André Robèr est né à La Réunion en 1955. Issu d’un milieu pauvre, il abandonne très rapidement l’école et quitte son île. Il devient électricien à l’EDF avant de se diriger vers le domaine socio-éducatif de la CCAS et les formations politiques du PSU.
Il reprend des études universitaires en arts plastiques et il obtient un DEA d’Arts plastiques avec comme sujet “Les graffitis dans l’art contemporain”.

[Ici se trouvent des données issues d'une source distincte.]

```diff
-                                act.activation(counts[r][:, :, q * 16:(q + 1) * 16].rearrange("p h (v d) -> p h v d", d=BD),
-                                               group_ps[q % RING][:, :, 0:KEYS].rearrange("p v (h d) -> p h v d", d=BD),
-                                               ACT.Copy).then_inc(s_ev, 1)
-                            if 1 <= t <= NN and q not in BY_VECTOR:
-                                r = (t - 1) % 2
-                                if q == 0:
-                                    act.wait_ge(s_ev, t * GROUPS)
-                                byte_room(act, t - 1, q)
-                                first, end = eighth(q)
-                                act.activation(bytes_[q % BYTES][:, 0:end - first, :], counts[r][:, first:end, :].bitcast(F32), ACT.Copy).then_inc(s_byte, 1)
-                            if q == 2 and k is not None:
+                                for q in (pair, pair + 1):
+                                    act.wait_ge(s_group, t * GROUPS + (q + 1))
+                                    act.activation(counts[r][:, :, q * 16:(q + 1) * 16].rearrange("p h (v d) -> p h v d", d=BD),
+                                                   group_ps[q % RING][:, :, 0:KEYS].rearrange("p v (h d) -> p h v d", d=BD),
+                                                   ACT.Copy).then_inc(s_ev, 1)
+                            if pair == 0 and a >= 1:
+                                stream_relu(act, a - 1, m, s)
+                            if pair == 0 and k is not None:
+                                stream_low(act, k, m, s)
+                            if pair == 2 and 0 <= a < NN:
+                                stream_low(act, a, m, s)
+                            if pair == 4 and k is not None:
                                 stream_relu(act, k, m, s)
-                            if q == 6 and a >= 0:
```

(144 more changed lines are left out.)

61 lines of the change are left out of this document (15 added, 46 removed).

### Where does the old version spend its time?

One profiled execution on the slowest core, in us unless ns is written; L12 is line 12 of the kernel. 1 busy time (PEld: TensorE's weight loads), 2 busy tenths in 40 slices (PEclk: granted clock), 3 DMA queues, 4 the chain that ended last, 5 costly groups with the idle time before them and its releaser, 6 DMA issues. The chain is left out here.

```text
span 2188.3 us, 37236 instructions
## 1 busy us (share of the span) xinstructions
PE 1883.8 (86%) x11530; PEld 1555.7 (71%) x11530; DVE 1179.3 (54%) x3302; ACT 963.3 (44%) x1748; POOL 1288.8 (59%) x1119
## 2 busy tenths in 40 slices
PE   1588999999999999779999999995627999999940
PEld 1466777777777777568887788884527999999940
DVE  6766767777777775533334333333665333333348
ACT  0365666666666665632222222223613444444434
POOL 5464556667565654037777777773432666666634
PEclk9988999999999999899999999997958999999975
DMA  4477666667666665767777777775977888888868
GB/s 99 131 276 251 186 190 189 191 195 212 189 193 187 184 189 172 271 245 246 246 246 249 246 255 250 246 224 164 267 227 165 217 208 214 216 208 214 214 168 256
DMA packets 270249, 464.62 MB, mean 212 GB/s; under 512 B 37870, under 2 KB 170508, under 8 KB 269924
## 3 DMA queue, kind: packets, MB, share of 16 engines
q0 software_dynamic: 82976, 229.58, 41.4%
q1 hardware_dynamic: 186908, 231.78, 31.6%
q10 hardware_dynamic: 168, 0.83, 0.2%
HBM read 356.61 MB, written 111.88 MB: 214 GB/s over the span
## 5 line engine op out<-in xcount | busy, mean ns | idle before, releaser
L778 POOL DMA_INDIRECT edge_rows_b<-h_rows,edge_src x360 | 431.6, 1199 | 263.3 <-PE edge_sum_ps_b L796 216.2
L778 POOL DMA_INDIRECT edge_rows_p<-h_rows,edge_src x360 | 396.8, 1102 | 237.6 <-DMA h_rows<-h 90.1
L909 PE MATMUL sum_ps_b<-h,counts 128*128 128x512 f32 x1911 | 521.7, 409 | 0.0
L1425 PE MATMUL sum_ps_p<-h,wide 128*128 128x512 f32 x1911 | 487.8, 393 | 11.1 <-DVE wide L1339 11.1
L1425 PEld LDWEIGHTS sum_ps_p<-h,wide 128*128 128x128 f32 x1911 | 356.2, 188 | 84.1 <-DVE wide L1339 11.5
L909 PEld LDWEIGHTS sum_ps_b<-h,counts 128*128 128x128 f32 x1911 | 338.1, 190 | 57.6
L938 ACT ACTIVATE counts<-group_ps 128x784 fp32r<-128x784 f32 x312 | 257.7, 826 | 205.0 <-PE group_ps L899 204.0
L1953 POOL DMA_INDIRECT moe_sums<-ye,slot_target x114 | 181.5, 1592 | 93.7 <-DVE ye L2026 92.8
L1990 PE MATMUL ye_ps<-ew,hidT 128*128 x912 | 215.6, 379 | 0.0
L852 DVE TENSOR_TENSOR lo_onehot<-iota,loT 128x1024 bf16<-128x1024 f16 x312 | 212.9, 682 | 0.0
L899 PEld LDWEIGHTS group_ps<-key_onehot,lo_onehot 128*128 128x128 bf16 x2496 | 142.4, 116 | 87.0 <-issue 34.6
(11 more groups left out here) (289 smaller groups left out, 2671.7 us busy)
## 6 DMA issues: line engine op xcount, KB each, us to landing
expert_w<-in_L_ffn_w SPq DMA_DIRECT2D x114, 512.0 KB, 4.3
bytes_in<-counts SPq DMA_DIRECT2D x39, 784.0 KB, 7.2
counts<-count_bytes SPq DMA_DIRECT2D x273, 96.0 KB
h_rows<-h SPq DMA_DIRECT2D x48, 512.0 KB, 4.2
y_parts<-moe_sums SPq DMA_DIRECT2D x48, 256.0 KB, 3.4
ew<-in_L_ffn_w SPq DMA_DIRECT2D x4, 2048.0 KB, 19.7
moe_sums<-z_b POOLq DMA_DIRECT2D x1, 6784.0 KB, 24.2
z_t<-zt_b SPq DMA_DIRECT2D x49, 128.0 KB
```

Longtemps militant syndical et politique, il quitte la gauche pour des mouvements anarchistes “La vache folle”, “Anartiste” etc. et il essaye de montrer que l’art est un moyen d’émancipation en créant notamment la Revue “Art et Anarchie”. Il se met lui-même à créer d’abord avec des matériaux de récupération (portes de coffrets électriques, restes de résine des chantiers, etc.). Mais sa technique évolue : il il utilise ensuite les peintures acryliques ou des huiles.

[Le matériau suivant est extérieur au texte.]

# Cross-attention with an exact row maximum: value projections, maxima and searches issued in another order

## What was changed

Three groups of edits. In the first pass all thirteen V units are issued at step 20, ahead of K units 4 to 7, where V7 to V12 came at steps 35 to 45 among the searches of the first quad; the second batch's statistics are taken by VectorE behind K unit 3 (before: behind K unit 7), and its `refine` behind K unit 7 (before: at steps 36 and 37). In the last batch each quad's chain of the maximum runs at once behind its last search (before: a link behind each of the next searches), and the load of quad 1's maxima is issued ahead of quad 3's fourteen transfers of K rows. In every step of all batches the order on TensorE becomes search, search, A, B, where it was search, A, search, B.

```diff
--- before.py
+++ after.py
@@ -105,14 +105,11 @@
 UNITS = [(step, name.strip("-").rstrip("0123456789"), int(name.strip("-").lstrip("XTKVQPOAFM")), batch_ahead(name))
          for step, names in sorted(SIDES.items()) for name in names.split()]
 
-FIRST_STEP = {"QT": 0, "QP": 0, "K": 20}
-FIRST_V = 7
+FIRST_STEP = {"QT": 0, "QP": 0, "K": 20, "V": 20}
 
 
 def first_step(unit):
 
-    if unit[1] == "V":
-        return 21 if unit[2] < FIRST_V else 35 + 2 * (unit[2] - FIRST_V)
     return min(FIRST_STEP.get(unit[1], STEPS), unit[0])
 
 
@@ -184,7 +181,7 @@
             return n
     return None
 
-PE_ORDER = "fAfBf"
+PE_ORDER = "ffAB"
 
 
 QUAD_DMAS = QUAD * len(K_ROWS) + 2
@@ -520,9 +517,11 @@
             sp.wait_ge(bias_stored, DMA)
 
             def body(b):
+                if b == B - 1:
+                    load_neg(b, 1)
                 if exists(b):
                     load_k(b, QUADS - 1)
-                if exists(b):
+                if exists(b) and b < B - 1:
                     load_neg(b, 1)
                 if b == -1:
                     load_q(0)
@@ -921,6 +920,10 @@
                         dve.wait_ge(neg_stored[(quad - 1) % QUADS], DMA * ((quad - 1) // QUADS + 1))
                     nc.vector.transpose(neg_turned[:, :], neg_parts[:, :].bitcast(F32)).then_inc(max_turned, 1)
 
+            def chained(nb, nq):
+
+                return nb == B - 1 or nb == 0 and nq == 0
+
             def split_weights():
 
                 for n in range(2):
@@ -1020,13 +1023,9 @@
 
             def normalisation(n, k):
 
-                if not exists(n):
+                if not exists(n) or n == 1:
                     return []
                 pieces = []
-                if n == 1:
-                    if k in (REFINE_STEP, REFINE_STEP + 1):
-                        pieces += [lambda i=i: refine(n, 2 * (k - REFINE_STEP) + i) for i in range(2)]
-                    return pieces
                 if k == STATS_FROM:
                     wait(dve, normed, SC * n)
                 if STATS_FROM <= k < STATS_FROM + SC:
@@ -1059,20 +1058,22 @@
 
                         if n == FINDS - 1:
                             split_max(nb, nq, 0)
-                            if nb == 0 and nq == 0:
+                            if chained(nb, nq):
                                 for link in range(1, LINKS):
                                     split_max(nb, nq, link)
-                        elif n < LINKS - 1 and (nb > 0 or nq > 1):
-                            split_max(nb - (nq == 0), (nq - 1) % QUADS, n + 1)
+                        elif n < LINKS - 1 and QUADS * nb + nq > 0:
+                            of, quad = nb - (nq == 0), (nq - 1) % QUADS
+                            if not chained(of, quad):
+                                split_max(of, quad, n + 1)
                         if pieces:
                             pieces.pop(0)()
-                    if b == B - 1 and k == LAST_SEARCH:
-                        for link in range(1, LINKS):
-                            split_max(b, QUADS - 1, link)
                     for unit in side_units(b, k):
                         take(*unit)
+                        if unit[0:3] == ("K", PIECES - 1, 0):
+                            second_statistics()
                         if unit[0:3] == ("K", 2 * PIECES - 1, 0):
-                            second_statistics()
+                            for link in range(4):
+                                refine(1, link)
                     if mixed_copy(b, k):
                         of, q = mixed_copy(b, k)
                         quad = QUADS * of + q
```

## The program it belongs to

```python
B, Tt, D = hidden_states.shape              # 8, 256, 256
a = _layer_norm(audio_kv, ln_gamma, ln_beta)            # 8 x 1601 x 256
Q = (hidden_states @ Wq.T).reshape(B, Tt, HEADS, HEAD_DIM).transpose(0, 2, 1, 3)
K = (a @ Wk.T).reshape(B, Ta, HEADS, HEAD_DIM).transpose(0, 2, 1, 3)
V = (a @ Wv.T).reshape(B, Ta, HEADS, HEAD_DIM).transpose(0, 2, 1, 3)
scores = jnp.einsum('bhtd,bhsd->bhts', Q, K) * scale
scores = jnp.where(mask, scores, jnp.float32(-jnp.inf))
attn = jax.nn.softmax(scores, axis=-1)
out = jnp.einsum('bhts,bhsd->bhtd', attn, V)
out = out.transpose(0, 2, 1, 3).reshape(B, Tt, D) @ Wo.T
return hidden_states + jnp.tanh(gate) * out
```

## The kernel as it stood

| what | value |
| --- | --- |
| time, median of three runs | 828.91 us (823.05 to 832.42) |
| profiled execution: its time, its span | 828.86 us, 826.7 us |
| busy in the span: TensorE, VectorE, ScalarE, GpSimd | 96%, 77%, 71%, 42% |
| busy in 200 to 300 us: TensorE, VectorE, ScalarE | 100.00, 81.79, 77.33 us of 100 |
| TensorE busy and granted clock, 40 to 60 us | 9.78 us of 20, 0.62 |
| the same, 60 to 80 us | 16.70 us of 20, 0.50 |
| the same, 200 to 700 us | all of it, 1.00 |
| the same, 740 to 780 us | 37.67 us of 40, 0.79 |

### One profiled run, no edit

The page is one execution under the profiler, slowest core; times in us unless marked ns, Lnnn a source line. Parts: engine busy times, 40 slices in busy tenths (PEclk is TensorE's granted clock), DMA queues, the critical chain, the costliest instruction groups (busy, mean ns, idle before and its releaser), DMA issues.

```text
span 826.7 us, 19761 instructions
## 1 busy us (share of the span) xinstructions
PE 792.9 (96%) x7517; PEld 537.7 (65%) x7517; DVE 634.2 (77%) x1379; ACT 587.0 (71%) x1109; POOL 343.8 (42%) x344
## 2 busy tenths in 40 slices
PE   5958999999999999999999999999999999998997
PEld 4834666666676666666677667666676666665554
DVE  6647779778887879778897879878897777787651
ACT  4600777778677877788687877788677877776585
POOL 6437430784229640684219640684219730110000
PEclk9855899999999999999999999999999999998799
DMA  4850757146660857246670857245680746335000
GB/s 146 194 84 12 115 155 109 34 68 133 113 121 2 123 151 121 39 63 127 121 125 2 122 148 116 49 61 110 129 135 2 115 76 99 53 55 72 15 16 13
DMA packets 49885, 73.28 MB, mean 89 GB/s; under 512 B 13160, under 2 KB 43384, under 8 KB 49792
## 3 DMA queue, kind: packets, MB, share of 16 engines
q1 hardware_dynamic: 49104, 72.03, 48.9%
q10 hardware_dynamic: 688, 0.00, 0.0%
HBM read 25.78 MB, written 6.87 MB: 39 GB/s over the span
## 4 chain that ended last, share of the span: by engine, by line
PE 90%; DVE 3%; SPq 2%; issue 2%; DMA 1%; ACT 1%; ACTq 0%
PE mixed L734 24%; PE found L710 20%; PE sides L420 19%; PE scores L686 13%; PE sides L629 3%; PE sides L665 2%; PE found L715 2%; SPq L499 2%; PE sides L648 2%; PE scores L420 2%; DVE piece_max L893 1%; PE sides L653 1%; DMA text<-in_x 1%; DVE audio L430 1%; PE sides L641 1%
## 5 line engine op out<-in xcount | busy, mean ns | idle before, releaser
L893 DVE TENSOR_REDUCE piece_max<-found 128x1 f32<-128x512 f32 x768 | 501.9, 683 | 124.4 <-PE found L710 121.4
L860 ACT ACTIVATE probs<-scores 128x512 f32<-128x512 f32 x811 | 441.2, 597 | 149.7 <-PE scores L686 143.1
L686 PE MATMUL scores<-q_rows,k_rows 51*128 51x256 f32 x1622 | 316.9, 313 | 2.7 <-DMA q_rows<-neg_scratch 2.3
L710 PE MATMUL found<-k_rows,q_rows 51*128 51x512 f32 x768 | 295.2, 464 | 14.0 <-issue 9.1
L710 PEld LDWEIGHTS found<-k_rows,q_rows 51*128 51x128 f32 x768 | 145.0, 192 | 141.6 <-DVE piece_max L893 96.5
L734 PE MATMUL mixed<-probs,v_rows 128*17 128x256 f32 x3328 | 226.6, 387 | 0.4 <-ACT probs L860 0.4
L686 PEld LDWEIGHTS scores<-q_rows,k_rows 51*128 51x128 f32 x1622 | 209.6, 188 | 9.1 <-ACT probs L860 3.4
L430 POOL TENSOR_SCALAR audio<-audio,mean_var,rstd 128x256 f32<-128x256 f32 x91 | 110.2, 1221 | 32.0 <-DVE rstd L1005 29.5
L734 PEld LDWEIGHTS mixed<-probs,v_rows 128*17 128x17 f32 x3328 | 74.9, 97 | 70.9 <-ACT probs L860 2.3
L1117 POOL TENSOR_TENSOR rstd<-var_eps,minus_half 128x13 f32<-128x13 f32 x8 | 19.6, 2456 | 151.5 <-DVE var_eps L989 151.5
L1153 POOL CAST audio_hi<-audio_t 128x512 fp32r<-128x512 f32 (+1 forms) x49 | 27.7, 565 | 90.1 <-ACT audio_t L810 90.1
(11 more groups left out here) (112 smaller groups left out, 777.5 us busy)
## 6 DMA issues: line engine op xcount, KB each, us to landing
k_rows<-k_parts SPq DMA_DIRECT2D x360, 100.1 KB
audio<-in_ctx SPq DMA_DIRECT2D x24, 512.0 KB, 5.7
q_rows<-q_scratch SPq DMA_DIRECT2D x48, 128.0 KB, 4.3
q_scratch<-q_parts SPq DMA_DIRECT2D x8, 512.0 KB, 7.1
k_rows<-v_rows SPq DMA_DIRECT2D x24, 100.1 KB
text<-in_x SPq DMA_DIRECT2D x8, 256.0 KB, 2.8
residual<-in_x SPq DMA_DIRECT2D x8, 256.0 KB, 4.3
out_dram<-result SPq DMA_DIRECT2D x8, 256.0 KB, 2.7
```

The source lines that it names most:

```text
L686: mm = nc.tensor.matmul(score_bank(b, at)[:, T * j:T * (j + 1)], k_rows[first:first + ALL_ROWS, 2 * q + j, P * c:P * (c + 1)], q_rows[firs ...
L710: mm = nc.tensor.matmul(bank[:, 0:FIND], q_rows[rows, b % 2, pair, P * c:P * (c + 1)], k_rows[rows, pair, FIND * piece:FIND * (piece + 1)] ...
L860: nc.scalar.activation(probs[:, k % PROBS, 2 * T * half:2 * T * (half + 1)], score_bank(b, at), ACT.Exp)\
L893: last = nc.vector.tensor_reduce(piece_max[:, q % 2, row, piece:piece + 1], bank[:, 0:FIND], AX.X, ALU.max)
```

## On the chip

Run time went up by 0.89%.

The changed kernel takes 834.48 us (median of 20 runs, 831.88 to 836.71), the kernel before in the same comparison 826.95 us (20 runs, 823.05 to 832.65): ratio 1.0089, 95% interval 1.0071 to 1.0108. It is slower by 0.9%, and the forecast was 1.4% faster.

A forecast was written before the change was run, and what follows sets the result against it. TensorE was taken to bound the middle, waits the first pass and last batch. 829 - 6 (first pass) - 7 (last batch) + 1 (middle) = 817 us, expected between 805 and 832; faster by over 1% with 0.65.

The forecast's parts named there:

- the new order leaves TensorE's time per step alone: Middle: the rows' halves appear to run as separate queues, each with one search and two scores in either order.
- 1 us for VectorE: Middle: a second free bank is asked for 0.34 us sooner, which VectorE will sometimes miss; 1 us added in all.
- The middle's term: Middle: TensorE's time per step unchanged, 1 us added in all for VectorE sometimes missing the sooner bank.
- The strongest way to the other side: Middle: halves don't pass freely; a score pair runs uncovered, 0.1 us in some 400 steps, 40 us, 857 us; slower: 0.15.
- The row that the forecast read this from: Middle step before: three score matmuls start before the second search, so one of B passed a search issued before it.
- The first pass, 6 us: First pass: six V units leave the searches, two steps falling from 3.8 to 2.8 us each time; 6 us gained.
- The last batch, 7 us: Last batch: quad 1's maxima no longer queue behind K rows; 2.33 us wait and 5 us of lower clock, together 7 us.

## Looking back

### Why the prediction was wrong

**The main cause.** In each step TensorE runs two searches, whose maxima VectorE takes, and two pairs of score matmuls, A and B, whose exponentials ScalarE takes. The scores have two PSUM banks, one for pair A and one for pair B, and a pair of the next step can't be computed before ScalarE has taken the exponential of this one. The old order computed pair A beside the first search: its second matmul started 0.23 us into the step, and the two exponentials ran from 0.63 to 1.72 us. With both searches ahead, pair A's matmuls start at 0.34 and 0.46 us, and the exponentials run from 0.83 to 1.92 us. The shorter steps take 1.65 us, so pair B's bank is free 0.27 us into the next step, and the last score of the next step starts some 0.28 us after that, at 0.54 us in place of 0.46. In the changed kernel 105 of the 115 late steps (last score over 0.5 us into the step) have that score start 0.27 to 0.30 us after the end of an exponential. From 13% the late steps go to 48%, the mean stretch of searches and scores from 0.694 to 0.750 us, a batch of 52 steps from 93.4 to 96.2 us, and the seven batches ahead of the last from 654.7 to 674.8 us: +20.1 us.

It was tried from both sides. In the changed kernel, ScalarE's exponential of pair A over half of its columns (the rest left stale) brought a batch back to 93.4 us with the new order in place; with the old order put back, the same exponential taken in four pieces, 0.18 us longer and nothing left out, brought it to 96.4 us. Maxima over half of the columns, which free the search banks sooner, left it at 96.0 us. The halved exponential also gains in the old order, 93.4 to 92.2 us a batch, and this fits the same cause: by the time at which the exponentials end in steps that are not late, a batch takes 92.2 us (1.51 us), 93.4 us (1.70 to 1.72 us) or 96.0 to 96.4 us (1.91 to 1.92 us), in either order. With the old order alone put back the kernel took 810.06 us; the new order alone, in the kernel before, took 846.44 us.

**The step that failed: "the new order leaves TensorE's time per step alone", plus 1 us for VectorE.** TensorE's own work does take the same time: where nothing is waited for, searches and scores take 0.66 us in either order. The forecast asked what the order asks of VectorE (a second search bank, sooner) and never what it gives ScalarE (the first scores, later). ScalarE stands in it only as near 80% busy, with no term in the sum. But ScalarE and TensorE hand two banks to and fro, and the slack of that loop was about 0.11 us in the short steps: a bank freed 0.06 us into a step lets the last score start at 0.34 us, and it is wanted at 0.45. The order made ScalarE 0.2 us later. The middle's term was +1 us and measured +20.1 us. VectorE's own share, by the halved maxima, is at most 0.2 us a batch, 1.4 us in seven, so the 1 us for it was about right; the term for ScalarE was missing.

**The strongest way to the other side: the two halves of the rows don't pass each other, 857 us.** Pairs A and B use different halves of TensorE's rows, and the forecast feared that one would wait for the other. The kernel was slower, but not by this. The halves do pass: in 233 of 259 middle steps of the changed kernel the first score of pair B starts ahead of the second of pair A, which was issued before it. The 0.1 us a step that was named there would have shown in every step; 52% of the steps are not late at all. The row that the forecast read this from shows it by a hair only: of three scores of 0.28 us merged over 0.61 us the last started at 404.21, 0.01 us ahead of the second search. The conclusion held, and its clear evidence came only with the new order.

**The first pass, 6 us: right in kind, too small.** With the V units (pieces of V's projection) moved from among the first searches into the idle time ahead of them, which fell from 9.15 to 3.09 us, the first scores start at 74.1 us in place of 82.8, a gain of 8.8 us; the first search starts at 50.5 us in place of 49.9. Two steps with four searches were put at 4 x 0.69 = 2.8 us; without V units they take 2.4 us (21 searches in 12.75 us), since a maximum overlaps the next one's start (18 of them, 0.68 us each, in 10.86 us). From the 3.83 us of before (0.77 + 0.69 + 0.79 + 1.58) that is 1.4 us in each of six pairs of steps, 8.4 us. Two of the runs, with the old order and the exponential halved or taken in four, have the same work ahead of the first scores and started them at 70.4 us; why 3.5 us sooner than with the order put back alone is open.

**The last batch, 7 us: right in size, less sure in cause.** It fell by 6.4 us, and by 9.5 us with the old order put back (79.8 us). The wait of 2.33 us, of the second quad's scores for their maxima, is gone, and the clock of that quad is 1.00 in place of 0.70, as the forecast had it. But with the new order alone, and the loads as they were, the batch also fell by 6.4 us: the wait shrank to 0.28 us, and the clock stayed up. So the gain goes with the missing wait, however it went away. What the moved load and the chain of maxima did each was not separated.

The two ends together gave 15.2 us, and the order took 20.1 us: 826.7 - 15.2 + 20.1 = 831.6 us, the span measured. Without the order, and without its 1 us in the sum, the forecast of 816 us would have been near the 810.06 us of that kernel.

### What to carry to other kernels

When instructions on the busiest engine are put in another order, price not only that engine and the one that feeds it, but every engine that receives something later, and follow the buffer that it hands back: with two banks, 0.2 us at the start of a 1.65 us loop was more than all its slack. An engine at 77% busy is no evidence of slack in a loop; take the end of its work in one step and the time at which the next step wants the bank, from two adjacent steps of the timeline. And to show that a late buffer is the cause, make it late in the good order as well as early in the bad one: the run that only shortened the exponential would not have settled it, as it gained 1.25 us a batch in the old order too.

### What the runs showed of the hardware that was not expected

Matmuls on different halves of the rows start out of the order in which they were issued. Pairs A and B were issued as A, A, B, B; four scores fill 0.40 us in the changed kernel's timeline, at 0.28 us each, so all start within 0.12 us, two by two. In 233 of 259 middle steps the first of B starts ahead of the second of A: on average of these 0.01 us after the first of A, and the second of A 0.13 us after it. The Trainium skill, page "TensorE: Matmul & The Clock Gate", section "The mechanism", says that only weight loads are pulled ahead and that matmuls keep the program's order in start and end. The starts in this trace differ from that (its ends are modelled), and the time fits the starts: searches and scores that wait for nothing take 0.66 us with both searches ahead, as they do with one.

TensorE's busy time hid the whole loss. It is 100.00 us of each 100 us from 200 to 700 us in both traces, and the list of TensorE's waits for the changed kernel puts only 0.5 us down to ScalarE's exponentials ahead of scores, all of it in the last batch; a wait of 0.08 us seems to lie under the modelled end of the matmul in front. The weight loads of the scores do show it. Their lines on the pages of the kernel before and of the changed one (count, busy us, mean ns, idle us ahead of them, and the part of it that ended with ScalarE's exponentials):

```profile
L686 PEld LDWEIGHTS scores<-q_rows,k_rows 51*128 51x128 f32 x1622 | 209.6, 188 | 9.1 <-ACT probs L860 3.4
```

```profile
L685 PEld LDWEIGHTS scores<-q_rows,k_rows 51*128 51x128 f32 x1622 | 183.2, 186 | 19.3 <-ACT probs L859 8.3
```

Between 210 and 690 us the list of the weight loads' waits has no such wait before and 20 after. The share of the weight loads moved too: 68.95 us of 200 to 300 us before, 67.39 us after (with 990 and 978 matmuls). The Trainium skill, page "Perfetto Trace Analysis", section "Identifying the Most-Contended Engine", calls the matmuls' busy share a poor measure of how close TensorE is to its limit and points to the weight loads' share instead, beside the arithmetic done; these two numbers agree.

En 1995, il change l’orthographe de son patronyme de Robert en Robèr par créolisation, devient commissaire d’expositions puis commence à écrire en 2000 sous forme de poésies qui mélangent le créole réunionnais et le français. Il publie à cette époque Lékritir lot koté la mèr. Ce livre devient le creuset de son oeuvre dont une trilogie sur l’immigration et des carnets.
André Robèr ne cesse de s’amuser du contenu et de la forme pour chanter la culture réunionnaise au besoin par un recensement d’insultes, des recettes de tisanes. Et en 2015 il publie son premier recueil écrit uniquement en français Tel un requin dans les mers chaudes où il s’éloigne du discours sur l’immigration. Passionné par les écritures d’avant-garde et véritable passeur, André Robèr a conçu son atelier El taller (Treize) comme un lieu ouvert aux rencontres d’écrivains et d’artistes dont Julien Blaine, Didier Manyach, Claude Massé, Valérie Ténèze et Marie Jakobowicz.
La poésie collage, telle qu’elle apparaît dans son nouvel opus, trouve selon lui ses racines “dans une ancestrale capacité de l’humain à associer, à dissocier, à façonner”. Julien Blaine qui a écrit la postface de ce livre montre comment se découvre, “entre deux enterrements”, les enchantements de Jacques Lizène, “Inventeur de l’art nul, Petit maître liégeois” de Pierre Pinoncelli qui ensanglanta Malraux avec un pistolet à peinture lors de l’inauguration du musée Chagall, de Philippe Castellin génial découvreur et “capitaine de pêche”; ou encore de Joan Brossa dont ici la silhouette s’accoude sur la lettre originelle de la Réunion : le K .
Existent au fil des chapitres une extase graphique et poétique et une anatomie de tout ce qui dépasse les idées reçues sur la culture et de ce qui éclaire la vie, au moins “juste un espace de temps où l’on pourra survivre”. Il y a là une forme de synthèse de tous les fondamentaux du créateur dont mots et images sont montés ou démontés à la Beuys (présent dans le chapitre IV) afin, comme l’annonce le suivant, “Que la parole se conjugue avec la vie” en mêlant tout ce qui bouge dans la ou les langues et les images.
Les jeux et rythmes du noir sur blanc, du blanc sur noir prouvent de fait que rien n’est de ces deux couleurs. D’où l’appel d’un métissage animiste où — lorsqu’il se transforme en monothéiste — il devient incarné par un “Dieu éléphant métaphorique” moins survivant que survivance mythologique.
jean-paul gavard-perret
André Robèr, Mi di minm — K, éditions Paraules, 2021, 78 p. — 15,00€.